[[ PROVIDED RECORDS, beginning ]]

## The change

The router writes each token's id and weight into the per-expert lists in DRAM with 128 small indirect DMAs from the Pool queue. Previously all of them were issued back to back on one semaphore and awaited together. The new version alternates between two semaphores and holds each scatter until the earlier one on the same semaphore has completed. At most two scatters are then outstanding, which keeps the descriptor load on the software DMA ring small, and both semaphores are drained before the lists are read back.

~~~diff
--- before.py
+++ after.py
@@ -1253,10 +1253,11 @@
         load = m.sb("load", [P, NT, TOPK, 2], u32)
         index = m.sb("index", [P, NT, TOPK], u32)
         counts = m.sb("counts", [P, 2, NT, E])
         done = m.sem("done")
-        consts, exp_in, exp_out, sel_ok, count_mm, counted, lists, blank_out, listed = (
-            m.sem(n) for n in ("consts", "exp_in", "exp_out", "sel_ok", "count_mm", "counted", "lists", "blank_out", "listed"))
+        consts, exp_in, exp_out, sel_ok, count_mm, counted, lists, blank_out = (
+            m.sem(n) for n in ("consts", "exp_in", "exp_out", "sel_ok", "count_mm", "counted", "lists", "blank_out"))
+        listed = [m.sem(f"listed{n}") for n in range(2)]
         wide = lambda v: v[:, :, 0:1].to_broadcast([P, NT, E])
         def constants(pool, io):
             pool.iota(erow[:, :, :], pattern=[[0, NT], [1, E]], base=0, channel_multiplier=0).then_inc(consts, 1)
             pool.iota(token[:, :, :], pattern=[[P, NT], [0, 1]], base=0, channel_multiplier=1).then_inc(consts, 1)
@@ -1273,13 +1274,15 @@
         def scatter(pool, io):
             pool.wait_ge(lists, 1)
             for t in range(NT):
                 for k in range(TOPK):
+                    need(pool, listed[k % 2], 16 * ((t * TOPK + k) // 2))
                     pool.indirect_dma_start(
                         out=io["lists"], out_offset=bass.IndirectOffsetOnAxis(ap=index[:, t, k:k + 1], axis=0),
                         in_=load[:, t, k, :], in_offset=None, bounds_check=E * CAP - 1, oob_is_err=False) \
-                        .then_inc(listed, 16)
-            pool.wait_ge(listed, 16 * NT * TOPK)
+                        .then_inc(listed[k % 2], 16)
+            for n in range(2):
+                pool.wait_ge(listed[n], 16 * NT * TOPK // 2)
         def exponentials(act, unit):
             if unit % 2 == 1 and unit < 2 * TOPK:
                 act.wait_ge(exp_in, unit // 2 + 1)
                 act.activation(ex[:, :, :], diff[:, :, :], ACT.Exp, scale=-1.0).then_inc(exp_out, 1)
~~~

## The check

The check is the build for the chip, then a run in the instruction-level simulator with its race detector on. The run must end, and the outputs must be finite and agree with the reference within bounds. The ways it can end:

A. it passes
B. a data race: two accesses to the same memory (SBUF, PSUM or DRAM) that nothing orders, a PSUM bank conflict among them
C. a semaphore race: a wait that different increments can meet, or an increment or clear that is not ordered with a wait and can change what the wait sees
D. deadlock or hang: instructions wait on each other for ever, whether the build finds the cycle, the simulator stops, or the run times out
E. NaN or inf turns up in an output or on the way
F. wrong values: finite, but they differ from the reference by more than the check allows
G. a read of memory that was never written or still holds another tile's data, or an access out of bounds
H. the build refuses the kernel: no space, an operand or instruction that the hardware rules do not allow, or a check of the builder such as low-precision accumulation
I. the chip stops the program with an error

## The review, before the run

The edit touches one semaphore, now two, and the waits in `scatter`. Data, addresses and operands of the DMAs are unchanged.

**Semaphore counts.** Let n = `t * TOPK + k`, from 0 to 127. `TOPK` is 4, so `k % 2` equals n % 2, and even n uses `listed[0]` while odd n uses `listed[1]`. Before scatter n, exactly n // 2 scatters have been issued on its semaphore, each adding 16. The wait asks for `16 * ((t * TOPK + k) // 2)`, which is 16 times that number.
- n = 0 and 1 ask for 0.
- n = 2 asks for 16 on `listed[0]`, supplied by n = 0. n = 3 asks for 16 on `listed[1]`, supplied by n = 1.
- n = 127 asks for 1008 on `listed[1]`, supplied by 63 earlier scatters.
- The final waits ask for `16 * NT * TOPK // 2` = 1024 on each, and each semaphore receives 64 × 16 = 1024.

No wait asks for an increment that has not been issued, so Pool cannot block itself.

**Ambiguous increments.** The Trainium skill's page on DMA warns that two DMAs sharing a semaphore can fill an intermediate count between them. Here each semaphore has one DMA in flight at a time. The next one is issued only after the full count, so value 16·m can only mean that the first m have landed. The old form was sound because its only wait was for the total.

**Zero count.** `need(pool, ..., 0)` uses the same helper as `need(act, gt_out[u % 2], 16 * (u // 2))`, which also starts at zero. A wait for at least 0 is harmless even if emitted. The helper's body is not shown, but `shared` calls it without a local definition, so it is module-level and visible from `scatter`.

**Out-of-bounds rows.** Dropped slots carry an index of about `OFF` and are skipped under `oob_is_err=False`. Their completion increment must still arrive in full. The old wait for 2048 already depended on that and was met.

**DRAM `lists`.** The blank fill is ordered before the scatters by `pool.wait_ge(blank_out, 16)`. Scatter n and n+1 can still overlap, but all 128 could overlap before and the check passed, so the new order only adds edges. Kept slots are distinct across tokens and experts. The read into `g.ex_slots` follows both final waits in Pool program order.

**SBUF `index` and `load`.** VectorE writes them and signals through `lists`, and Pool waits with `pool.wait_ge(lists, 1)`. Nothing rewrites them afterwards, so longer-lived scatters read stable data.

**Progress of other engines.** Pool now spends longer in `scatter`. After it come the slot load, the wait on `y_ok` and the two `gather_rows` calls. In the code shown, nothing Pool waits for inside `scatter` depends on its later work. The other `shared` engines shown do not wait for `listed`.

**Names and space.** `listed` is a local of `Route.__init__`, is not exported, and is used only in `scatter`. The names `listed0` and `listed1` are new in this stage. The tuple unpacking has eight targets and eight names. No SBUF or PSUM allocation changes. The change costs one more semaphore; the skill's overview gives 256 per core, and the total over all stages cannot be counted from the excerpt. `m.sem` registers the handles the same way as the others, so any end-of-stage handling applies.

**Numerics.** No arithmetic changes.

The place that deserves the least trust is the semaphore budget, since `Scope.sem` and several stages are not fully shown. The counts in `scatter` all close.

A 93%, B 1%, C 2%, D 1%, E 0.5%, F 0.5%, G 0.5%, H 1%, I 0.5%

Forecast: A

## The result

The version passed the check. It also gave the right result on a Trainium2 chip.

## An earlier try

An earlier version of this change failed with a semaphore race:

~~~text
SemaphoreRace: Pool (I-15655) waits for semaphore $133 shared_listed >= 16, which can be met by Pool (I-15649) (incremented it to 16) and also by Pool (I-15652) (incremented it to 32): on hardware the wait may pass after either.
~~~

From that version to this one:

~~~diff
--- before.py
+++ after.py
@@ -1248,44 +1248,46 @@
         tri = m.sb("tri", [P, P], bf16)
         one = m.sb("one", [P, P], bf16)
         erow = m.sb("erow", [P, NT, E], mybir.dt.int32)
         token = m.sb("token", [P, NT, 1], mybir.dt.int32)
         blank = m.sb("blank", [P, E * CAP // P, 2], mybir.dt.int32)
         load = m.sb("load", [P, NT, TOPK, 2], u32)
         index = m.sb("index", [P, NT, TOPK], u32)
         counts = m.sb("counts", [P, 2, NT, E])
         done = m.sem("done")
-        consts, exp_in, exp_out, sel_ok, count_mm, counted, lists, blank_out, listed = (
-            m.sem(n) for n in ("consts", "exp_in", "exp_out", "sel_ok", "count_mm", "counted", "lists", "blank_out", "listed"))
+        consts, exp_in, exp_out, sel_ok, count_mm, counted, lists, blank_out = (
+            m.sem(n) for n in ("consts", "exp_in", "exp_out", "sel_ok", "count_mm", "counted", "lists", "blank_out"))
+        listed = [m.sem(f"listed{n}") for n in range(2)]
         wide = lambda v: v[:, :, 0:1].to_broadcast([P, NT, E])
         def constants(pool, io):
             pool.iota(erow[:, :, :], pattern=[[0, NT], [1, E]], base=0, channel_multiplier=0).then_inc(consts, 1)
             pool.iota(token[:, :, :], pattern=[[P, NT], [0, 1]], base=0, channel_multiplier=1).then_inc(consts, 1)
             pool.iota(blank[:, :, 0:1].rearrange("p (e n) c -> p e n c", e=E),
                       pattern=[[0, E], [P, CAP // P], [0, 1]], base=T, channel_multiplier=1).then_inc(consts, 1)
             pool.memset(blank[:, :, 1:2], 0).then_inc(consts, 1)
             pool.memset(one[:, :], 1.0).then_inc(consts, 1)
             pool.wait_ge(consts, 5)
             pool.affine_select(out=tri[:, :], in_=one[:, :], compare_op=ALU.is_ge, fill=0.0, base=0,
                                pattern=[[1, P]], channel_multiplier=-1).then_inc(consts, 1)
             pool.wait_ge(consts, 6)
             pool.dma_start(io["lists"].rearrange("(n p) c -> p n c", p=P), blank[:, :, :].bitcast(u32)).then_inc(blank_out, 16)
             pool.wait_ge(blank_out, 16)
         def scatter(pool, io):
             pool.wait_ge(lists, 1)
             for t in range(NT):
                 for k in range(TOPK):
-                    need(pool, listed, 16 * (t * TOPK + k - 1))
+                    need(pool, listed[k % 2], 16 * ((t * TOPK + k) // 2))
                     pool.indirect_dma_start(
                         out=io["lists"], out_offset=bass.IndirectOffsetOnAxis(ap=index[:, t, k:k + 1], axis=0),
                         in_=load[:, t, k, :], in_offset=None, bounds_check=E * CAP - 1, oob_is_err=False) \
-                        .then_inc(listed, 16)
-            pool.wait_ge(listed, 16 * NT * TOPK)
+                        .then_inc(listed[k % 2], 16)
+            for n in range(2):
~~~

[[ PROVIDED RECORDS, end ]]

-- TO DO --
Given the records above, restate word for word only the lines starting at the one with "## The review, before the run" and ending at the one with "for the total.".

-- OUTPUT OF THE TASK --
## The review, before the run

The edit touches one semaphore, now two, and the waits in `scatter`. Data, addresses and operands of the DMAs are unchanged.

**Semaphore counts.** Let n = `t * TOPK + k`, from 0 to 127. `TOPK` is 4, so `k % 2` equals n % 2, and even n uses `listed[0]` while odd n uses `listed[1]`. Before scatter n, exactly n // 2 scatters have been issued on its semaphore, each adding 16. The wait asks for `16 * ((t * TOPK + k) // 2)`, which is 16 times that number.
- n = 0 and 1 ask for 0.
- n = 2 asks for 16 on `listed[0]`, supplied by n = 0. n = 3 asks for 16 on `listed[1]`, supplied by n = 1.
- n = 127 asks for 1008 on `listed[1]`, supplied by 63 earlier scatters.
- The final waits ask for `16 * NT * TOPK // 2` = 1024 on each, and each semaphore receives 64 × 16 = 1024.

No wait asks for an increment that has not been issued, so Pool cannot block itself.

**Ambiguous increments.** The Trainium skill's page on DMA warns that two DMAs sharing a semaphore can fill an intermediate count between them. Here each semaphore has one DMA in flight at a time. The next one is issued only after the full count, so value 16·m can only mean that the first m have landed. The old form was sound because its only wait was for the total.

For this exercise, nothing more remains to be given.